Затем он рассказал Смоленому обо всем, что произошло за его первую неделю в школе Святого Беды.

И снова старик застал его врасплох.

— Это моя вина, — заключил он, когда рассказ подошел к концу.

— Почему? — удивился Гарри. — Вы не могли сделать для меня больше, чем уже сделали.

— Нет, мог, — возразил Смоленый. — Мне следовало подготовить тебя к такому виду поведения в обществе, которым не может похвастаться ни один другой народ на земле. Мне стоило подробнее остановиться на важности галстука старой школы [17], а не на географии и истории. Я отчасти надеялся на перемены после войны, которая должна положить конец всем войнам [18], но в школе Святого Беды все, очевидно, осталось по-старому. — Задумчиво помолчав, он наконец спросил: — И что же ты собираешься делать дальше, мальчик мой?

— Убегу в море. Я завербуюсь на любой корабль, который меня возьмет, — заявил Гарри, пытаясь придать своему голосу бодрость.

— Прекрасная мысль, — одобрил Смоленый. — Почему бы и не сыграть на руку этому Фишеру?

— Что вы имеете в виду?

— Ну как же, ничто так не порадует Фишера, как возможность рассказать дружкам, что у уличного попрошайки оказалась кишка тонка — с другой стороны, а чего вы ждали от сына портового рабочего и официантки?

— Но Фишер прав. Я ему неровня.

— Нет, Гарри, твоя беда в том, что Фишер сам понимает: это он тебе неровня и никогда ею не станет.

— Вы хотите сказать, что мне следует вернуться в это ужасное место?

— В конечном счете это решение никто не может принять за тебя, — заметил Смоленый. — Но если ты будешь убегать при всякой встрече с фишерами этого мира, то закончишь, как я, оставшись просто в числе участников жизненного забега, как выразился твой директор.

— Но вы замечательный человек, — возразил Гарри.

— Я мог бы им стать, — поправил Смоленый, — если бы не сбежал, когда встретился со своим Фишером. Но я предпочел легкий выход и думал при этом только о себе.

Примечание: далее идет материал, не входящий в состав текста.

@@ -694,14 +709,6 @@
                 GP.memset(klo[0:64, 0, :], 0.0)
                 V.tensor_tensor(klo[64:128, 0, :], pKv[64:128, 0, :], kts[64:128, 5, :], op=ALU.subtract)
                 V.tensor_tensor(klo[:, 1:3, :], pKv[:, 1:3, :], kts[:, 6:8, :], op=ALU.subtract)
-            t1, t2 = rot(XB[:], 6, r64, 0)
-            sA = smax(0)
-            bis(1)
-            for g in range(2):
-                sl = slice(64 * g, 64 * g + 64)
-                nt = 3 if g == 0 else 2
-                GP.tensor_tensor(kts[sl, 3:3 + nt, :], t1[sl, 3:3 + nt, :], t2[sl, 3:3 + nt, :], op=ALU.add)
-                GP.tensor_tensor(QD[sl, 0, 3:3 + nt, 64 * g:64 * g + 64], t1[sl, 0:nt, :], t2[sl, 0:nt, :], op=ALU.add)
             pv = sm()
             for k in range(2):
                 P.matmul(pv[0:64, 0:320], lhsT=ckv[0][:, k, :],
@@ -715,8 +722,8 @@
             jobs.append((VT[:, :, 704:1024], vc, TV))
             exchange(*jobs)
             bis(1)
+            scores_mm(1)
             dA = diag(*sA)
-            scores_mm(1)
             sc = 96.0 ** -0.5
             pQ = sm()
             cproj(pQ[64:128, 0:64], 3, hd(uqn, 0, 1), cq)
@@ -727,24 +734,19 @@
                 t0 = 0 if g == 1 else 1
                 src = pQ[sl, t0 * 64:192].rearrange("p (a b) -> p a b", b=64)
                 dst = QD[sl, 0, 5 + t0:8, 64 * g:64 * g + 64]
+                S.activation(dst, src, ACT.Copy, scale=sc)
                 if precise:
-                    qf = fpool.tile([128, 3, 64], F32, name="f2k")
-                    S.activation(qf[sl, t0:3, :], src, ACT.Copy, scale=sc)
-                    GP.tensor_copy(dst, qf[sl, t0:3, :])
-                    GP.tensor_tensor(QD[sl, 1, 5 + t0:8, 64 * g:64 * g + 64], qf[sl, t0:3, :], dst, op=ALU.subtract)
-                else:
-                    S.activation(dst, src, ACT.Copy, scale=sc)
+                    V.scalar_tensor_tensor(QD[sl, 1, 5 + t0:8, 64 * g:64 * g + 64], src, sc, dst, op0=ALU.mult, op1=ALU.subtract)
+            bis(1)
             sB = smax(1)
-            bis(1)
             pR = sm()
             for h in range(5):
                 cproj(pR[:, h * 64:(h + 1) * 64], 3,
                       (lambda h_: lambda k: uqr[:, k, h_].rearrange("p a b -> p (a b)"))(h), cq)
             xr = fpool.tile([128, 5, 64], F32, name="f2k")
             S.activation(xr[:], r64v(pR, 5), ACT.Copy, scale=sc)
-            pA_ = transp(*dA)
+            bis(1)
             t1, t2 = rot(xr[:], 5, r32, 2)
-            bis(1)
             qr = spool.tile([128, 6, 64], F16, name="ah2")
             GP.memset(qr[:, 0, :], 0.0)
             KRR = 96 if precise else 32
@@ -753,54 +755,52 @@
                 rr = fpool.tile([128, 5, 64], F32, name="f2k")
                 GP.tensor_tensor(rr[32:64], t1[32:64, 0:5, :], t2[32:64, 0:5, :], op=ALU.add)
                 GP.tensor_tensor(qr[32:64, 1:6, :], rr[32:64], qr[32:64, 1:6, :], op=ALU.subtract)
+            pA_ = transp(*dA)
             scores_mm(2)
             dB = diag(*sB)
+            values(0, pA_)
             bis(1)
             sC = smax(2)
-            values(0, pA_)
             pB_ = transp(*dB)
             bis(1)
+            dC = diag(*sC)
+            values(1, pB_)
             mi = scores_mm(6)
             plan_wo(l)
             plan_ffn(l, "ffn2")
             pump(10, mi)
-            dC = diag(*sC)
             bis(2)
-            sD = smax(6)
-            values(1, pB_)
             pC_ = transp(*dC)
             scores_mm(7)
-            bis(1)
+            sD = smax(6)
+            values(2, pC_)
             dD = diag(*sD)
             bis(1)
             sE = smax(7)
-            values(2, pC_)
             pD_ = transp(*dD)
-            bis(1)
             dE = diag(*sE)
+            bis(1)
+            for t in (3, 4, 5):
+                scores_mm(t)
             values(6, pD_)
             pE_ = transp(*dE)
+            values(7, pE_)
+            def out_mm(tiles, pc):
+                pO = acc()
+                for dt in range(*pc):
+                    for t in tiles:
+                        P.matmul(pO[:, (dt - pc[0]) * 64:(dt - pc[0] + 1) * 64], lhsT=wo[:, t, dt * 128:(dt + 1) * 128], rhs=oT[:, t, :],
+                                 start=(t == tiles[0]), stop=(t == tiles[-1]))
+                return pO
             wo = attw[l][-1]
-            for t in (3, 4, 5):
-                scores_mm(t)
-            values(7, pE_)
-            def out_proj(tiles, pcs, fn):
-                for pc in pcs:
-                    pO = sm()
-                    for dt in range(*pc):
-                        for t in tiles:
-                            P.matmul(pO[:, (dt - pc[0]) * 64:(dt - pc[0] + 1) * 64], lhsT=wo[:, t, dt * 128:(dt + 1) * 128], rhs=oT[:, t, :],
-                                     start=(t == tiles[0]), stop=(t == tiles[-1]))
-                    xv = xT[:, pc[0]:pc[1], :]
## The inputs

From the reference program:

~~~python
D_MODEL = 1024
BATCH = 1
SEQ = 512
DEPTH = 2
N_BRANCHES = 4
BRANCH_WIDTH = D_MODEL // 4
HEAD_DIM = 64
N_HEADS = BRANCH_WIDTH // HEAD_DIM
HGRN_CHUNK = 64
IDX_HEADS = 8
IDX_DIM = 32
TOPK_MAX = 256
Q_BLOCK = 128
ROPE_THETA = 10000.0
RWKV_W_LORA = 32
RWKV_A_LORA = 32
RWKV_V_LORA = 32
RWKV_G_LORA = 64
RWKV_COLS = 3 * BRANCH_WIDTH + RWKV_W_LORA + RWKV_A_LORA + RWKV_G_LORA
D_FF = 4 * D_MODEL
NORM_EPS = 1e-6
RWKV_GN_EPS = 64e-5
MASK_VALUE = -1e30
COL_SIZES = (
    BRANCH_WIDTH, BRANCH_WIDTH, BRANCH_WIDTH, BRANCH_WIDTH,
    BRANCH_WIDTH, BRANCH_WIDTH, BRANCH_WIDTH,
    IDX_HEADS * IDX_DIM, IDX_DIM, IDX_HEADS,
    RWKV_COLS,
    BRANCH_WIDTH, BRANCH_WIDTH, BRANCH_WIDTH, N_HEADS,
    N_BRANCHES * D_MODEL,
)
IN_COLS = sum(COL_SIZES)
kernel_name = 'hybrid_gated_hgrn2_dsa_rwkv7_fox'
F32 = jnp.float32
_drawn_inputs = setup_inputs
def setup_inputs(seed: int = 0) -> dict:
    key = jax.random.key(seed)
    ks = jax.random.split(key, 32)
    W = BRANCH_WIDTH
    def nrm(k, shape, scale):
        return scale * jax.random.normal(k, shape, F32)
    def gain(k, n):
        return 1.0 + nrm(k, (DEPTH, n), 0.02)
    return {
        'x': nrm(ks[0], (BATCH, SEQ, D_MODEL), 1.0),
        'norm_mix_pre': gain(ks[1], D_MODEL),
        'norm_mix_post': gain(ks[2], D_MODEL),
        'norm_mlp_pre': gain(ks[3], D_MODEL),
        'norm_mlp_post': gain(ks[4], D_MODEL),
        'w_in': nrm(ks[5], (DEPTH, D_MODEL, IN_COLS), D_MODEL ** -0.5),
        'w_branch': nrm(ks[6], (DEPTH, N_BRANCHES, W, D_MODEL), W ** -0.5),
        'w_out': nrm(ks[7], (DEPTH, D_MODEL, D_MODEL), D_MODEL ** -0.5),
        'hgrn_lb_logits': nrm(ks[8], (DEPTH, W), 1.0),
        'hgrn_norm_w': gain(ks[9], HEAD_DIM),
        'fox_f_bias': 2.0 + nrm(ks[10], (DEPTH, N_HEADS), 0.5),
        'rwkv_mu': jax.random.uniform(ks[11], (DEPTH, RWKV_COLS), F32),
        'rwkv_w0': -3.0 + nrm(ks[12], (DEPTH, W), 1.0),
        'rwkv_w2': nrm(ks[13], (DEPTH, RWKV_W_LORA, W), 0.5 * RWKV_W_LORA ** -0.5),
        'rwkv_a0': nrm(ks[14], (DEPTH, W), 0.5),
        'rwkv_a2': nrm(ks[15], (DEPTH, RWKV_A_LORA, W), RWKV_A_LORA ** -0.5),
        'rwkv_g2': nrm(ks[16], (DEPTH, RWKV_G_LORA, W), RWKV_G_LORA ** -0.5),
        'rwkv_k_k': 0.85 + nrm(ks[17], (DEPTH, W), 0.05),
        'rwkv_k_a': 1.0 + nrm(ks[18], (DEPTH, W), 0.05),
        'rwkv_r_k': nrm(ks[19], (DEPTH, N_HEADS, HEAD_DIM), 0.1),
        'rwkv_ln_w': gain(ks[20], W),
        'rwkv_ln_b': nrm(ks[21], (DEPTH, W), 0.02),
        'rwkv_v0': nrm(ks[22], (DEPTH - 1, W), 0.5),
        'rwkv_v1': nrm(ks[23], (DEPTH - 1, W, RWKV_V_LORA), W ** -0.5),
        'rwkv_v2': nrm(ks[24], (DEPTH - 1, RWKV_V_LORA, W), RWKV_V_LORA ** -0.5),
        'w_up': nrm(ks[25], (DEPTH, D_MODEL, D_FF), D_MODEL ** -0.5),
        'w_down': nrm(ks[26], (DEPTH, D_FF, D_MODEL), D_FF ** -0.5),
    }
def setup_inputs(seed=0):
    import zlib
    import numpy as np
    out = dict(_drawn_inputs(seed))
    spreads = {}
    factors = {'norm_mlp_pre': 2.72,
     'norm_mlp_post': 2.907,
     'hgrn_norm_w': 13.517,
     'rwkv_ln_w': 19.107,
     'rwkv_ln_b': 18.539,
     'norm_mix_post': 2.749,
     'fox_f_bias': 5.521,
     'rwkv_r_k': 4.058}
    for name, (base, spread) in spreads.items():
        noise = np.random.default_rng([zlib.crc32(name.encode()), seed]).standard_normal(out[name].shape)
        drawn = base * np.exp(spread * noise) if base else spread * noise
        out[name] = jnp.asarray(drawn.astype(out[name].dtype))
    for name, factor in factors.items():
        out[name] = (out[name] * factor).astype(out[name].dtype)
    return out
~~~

— А о ком еще нужно думать?

— Для начала о твоей матери, — сказал Смоленый. — Вспомни о жертвах, на которые она пошла, чтобы дать тебе возможность достичь в жизни чего-то большего. Потом, есть еще мистер Холкомб — если он узнает, что ты удрал, то, вероятно, сочтет это своей виной. И не забудь о мисс Манди, которая просила об одолжениях, выкручивала руки и потратила бессчетные часы, убеждаясь, что ты достаточно хорош, чтобы заслужить эту стипендию хориста. И, раз уж речь зашла о всех за и против, я предложил бы тебе, Гарри, поместить Фишера на одну чашу весов, а Баррингтона и Дикинса на другую. И я подозреваю, что первый вскоре поблекнет до полного ничтожества, в то время как последние останутся твоими близкими друзьями до конца дней. А если ты смоешься, им придется постоянно выслушивать напоминания Фишера о том, что ты оказался вовсе не тем человеком, за которого они тебя принимали.

вернуться

17

Галстук старой школы — символ уз, связывающих выпускников одного привилегированного учебного заведения, и их принадлежности к правящему классу.

вернуться

18

Войной, которая должна положить конец всем войнам, называли Первую мировую. Выражение в 1914 г. ввел в употребление Герберт Уэллс, утверждавший, что войнам может положить конец только разгром немецкого милитаризма. Изначально оно имело идеалистический характер, но впоследствии приобрело иронический оттенок.